__Exercise prompt__: Write out exactly the lines below that run from the one containing "tbl_15 = 0.05" through the one containing "tbl_16 = 0.05", both included, with no other lines.

__Exercise material__:
○ ○ ○ ○ ○

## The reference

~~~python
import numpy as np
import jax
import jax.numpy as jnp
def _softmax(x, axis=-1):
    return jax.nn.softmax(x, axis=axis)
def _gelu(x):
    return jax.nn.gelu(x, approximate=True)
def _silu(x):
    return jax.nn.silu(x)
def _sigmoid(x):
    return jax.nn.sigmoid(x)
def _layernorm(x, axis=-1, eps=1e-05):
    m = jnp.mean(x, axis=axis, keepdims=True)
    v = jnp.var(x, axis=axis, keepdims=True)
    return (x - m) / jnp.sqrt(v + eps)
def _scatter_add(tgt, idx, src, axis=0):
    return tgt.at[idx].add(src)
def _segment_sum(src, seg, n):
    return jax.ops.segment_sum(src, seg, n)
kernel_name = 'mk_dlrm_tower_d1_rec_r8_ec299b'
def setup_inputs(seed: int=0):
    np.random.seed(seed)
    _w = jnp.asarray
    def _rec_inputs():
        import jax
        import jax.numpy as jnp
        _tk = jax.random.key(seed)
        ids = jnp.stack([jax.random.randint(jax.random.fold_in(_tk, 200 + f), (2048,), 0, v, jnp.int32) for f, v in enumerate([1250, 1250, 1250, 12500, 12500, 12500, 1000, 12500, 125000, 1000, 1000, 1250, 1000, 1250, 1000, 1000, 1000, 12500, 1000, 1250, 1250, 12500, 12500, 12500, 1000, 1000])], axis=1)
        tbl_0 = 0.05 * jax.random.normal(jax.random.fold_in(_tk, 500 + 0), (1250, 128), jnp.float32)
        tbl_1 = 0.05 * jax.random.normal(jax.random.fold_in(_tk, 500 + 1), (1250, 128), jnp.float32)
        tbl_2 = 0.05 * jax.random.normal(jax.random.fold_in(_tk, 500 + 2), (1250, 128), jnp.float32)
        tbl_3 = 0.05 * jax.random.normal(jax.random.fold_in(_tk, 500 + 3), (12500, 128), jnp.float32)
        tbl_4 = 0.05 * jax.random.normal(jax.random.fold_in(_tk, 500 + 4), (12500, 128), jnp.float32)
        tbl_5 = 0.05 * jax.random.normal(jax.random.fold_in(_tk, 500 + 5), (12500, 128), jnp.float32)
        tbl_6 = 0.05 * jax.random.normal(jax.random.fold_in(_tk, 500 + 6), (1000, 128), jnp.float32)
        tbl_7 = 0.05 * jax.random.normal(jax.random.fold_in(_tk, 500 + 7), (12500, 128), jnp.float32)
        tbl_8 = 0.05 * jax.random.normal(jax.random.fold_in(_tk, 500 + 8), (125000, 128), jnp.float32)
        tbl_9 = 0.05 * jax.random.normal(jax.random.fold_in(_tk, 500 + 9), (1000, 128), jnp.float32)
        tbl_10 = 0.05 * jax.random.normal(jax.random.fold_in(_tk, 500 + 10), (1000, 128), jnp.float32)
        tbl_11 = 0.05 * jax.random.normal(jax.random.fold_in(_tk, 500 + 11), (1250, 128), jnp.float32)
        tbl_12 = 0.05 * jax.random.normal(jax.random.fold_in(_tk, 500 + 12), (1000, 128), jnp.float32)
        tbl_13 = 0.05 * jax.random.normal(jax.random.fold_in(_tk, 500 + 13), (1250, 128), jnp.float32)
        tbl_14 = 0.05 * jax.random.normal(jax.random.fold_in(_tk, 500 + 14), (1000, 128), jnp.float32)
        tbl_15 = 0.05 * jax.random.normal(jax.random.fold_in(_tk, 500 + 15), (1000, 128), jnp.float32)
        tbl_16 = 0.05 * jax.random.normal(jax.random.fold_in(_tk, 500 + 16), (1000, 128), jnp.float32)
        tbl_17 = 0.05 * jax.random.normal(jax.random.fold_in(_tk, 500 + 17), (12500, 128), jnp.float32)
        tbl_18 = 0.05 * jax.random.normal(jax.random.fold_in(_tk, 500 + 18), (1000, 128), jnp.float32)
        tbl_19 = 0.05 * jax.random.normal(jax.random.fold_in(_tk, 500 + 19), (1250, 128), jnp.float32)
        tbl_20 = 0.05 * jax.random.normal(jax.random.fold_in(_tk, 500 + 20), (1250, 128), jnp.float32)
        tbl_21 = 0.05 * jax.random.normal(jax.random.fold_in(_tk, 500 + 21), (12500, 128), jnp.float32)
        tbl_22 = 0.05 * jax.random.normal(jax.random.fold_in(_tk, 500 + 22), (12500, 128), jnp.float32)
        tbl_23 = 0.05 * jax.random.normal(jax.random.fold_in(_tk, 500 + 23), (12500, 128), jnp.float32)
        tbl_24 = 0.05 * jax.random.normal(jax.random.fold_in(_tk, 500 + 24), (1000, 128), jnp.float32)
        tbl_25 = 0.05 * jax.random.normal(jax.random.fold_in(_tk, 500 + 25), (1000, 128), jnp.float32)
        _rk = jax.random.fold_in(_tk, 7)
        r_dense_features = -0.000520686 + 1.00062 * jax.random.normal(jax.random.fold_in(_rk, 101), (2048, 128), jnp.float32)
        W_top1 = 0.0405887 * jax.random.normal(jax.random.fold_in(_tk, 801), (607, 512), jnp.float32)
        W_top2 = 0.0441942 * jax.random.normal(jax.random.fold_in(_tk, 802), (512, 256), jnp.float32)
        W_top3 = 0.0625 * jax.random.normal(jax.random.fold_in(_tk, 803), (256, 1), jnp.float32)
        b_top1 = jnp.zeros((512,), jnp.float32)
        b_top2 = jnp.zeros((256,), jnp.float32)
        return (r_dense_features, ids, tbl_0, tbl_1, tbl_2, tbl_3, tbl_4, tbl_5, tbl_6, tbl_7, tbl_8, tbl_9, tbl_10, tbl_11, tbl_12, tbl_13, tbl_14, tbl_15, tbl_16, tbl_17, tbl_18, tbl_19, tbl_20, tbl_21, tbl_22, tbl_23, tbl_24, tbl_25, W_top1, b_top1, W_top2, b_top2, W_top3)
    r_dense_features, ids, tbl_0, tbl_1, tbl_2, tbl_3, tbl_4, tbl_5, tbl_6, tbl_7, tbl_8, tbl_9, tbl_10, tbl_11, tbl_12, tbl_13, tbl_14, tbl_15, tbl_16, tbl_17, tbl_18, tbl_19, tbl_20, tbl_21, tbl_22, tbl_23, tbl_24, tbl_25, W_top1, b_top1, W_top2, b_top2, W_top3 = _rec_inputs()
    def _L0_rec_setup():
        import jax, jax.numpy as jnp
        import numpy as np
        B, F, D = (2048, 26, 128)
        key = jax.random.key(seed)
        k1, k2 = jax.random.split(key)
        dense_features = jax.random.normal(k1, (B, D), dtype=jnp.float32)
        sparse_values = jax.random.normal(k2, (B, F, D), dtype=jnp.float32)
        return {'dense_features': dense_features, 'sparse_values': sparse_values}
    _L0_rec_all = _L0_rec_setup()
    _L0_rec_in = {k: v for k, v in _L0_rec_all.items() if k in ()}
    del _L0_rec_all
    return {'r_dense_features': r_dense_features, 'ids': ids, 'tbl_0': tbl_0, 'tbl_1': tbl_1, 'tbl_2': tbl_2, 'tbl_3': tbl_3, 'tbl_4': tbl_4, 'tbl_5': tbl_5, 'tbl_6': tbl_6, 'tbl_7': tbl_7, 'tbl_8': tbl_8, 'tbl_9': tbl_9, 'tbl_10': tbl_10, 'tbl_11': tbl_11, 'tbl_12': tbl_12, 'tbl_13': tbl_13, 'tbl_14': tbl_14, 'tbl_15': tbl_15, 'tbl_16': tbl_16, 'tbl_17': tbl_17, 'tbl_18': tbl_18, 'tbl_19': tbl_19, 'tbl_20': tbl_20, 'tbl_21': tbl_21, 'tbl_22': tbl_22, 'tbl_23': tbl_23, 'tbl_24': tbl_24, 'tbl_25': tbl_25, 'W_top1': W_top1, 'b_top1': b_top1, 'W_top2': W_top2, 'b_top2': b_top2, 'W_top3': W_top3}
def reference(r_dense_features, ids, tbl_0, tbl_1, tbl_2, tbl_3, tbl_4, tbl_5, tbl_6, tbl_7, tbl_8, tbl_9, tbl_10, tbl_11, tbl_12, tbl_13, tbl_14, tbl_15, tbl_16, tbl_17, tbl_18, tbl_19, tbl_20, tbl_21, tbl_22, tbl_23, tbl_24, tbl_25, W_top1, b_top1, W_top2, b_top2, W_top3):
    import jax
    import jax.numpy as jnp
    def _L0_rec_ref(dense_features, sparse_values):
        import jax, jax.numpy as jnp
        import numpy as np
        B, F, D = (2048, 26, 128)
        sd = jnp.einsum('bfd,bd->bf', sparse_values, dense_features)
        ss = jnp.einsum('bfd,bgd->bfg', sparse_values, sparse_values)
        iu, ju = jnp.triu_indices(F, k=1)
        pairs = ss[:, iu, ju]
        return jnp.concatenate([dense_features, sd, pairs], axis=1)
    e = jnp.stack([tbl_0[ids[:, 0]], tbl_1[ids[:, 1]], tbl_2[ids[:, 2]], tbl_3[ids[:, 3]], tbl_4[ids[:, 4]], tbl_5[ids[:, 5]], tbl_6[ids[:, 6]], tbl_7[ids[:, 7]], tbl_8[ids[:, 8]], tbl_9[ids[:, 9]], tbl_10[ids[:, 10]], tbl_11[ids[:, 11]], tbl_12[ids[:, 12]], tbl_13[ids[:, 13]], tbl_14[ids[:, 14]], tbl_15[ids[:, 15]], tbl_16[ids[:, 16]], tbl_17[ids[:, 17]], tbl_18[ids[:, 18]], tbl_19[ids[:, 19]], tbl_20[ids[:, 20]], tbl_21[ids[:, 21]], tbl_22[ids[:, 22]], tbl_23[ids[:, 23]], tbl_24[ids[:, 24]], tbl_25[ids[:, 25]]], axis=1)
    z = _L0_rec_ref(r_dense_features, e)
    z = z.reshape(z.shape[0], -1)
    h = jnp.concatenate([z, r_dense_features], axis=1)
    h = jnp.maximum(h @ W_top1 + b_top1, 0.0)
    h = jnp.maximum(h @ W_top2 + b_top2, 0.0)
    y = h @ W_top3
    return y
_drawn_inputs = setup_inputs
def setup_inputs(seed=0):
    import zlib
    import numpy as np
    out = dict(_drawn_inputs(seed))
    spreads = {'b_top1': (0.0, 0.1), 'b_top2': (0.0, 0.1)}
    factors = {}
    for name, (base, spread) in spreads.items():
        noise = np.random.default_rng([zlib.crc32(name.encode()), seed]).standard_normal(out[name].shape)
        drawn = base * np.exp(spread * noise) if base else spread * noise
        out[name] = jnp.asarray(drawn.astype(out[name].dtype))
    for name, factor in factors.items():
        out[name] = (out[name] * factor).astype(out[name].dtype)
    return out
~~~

○ ○ ○ ○ ○

__Result of the task__:
        tbl_15 = 0.05 * jax.random.normal(jax.random.fold_in(_tk, 500 + 15), (1000, 128), jnp.float32)
        tbl_16 = 0.05 * jax.random.normal(jax.random.fold_in(_tk, 500 + 16), (1000, 128), jnp.float32)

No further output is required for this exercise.